• **REQUIRED ACTION**
Starting at the line with "- The engines" and going on through the line with "- The feared", reproduce each line in the records below exactly and nothing more.

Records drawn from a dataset

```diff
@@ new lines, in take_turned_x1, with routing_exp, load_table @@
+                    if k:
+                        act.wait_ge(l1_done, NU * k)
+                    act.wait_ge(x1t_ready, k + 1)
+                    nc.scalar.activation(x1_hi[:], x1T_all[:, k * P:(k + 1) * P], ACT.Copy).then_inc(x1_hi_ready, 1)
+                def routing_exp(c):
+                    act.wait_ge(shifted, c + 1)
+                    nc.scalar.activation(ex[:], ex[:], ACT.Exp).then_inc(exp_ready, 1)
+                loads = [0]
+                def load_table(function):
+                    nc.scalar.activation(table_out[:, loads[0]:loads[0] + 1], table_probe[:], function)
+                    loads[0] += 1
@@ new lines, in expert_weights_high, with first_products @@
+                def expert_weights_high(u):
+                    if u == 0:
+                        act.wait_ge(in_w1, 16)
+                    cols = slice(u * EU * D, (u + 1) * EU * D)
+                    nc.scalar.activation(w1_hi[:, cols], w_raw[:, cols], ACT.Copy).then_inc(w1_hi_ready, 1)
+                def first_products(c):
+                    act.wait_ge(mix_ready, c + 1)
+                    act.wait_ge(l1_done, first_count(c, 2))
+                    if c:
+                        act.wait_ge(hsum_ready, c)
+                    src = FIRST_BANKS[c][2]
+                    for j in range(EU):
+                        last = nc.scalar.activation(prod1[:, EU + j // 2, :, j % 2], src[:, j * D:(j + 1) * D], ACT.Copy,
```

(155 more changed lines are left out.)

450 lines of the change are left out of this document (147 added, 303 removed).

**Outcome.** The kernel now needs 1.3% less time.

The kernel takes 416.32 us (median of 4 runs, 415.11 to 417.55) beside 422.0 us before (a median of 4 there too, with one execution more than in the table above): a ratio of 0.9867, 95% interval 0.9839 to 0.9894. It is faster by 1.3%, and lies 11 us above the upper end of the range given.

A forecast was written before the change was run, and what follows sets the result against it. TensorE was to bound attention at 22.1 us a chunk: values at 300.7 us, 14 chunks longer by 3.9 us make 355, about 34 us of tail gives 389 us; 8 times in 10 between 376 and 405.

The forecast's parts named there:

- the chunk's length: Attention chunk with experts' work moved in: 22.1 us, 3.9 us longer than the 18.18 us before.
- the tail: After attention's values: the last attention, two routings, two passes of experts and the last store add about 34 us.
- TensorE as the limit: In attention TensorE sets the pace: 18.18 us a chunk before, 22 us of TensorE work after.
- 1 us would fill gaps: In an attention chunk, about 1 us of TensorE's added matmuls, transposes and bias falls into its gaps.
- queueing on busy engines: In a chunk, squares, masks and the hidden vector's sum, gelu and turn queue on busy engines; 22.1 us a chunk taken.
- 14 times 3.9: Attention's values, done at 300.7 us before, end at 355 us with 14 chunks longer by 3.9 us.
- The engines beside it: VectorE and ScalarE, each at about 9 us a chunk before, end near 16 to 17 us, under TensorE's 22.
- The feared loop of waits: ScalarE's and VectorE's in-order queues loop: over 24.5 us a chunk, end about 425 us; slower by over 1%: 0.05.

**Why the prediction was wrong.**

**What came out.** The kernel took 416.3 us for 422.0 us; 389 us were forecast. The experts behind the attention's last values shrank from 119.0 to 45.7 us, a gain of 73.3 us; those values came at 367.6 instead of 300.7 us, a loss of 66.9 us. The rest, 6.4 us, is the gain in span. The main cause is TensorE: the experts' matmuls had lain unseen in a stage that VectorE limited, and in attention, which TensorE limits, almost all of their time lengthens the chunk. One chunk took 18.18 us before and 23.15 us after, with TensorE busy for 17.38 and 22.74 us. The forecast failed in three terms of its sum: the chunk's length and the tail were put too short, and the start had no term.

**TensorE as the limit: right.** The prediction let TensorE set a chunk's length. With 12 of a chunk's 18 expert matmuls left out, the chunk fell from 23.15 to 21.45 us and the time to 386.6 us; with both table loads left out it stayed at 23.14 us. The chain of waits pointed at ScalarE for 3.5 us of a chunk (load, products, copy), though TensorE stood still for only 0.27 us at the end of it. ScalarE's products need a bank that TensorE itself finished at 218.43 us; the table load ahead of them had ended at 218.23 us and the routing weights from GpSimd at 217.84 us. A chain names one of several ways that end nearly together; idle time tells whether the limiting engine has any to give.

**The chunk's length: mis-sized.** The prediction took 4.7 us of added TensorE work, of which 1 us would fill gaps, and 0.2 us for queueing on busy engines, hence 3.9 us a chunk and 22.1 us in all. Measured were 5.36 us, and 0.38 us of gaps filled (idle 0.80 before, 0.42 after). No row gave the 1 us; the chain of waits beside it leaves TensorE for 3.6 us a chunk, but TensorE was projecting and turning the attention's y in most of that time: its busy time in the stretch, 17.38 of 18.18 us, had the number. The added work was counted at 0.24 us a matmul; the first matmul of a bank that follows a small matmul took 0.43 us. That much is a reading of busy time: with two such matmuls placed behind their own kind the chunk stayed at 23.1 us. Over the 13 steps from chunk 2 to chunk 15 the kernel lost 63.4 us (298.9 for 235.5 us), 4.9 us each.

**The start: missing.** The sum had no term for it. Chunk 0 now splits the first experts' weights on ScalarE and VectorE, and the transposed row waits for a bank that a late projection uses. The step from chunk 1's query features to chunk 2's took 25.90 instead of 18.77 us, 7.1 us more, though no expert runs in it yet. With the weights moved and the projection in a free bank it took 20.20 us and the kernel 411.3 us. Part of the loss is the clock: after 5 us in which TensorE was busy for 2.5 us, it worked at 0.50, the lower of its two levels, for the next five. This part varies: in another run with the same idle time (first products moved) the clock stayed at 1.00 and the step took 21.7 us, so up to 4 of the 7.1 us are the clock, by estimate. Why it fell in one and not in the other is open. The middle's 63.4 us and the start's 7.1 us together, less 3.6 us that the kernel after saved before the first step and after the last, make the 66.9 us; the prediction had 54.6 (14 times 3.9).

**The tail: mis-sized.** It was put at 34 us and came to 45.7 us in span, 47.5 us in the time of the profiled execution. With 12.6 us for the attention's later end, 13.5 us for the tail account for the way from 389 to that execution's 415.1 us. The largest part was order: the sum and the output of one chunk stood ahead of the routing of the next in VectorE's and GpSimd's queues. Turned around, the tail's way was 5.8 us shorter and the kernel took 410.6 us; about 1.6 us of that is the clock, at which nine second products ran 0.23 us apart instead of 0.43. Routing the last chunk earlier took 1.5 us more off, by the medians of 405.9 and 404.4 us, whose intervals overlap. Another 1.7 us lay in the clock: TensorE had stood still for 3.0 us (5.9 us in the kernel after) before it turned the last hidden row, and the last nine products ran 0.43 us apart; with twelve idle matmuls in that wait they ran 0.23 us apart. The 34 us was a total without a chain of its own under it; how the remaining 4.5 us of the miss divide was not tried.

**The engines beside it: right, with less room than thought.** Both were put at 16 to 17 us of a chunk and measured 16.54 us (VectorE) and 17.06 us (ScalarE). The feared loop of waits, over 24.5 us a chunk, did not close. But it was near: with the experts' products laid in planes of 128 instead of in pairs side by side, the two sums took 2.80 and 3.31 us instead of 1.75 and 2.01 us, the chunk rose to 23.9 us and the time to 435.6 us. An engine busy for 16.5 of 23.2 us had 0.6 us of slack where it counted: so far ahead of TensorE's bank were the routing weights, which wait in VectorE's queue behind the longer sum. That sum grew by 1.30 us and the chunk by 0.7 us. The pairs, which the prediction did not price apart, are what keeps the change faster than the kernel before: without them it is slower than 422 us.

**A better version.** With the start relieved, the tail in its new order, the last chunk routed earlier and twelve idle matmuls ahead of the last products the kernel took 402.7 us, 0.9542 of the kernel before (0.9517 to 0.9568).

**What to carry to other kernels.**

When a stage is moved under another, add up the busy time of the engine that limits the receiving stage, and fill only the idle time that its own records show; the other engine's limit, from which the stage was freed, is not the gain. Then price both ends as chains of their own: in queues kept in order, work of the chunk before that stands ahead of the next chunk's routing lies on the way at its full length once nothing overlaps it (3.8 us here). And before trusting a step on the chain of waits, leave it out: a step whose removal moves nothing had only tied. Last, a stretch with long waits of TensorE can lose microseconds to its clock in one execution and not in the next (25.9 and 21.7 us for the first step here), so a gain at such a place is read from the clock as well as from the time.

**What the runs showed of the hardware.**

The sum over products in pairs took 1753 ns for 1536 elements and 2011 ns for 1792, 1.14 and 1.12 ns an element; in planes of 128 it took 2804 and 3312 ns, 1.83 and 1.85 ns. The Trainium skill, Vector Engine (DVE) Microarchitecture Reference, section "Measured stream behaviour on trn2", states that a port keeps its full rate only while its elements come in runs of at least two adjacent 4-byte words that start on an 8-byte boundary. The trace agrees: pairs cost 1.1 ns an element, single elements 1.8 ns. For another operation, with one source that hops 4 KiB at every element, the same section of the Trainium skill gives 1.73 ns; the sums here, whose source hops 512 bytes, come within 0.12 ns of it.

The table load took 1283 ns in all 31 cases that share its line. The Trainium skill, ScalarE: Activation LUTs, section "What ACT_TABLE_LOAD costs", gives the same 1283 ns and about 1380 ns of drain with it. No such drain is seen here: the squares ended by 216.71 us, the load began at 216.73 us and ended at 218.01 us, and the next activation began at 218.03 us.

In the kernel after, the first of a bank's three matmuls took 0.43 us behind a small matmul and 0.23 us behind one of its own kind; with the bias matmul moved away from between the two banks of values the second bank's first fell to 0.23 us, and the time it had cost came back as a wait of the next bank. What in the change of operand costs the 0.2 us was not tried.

• **SOLUTION FOR THIS EXERCISE**
- The engines beside it: VectorE and ScalarE, each at about 9 us a chunk before, end near 16 to 17 us, under TensorE's 22.
- The feared loop of waits: ScalarE's and VectorE's in-order queues loop: over 24.5 us a chunk, end about 425 us; slower by over 1%: 0.05.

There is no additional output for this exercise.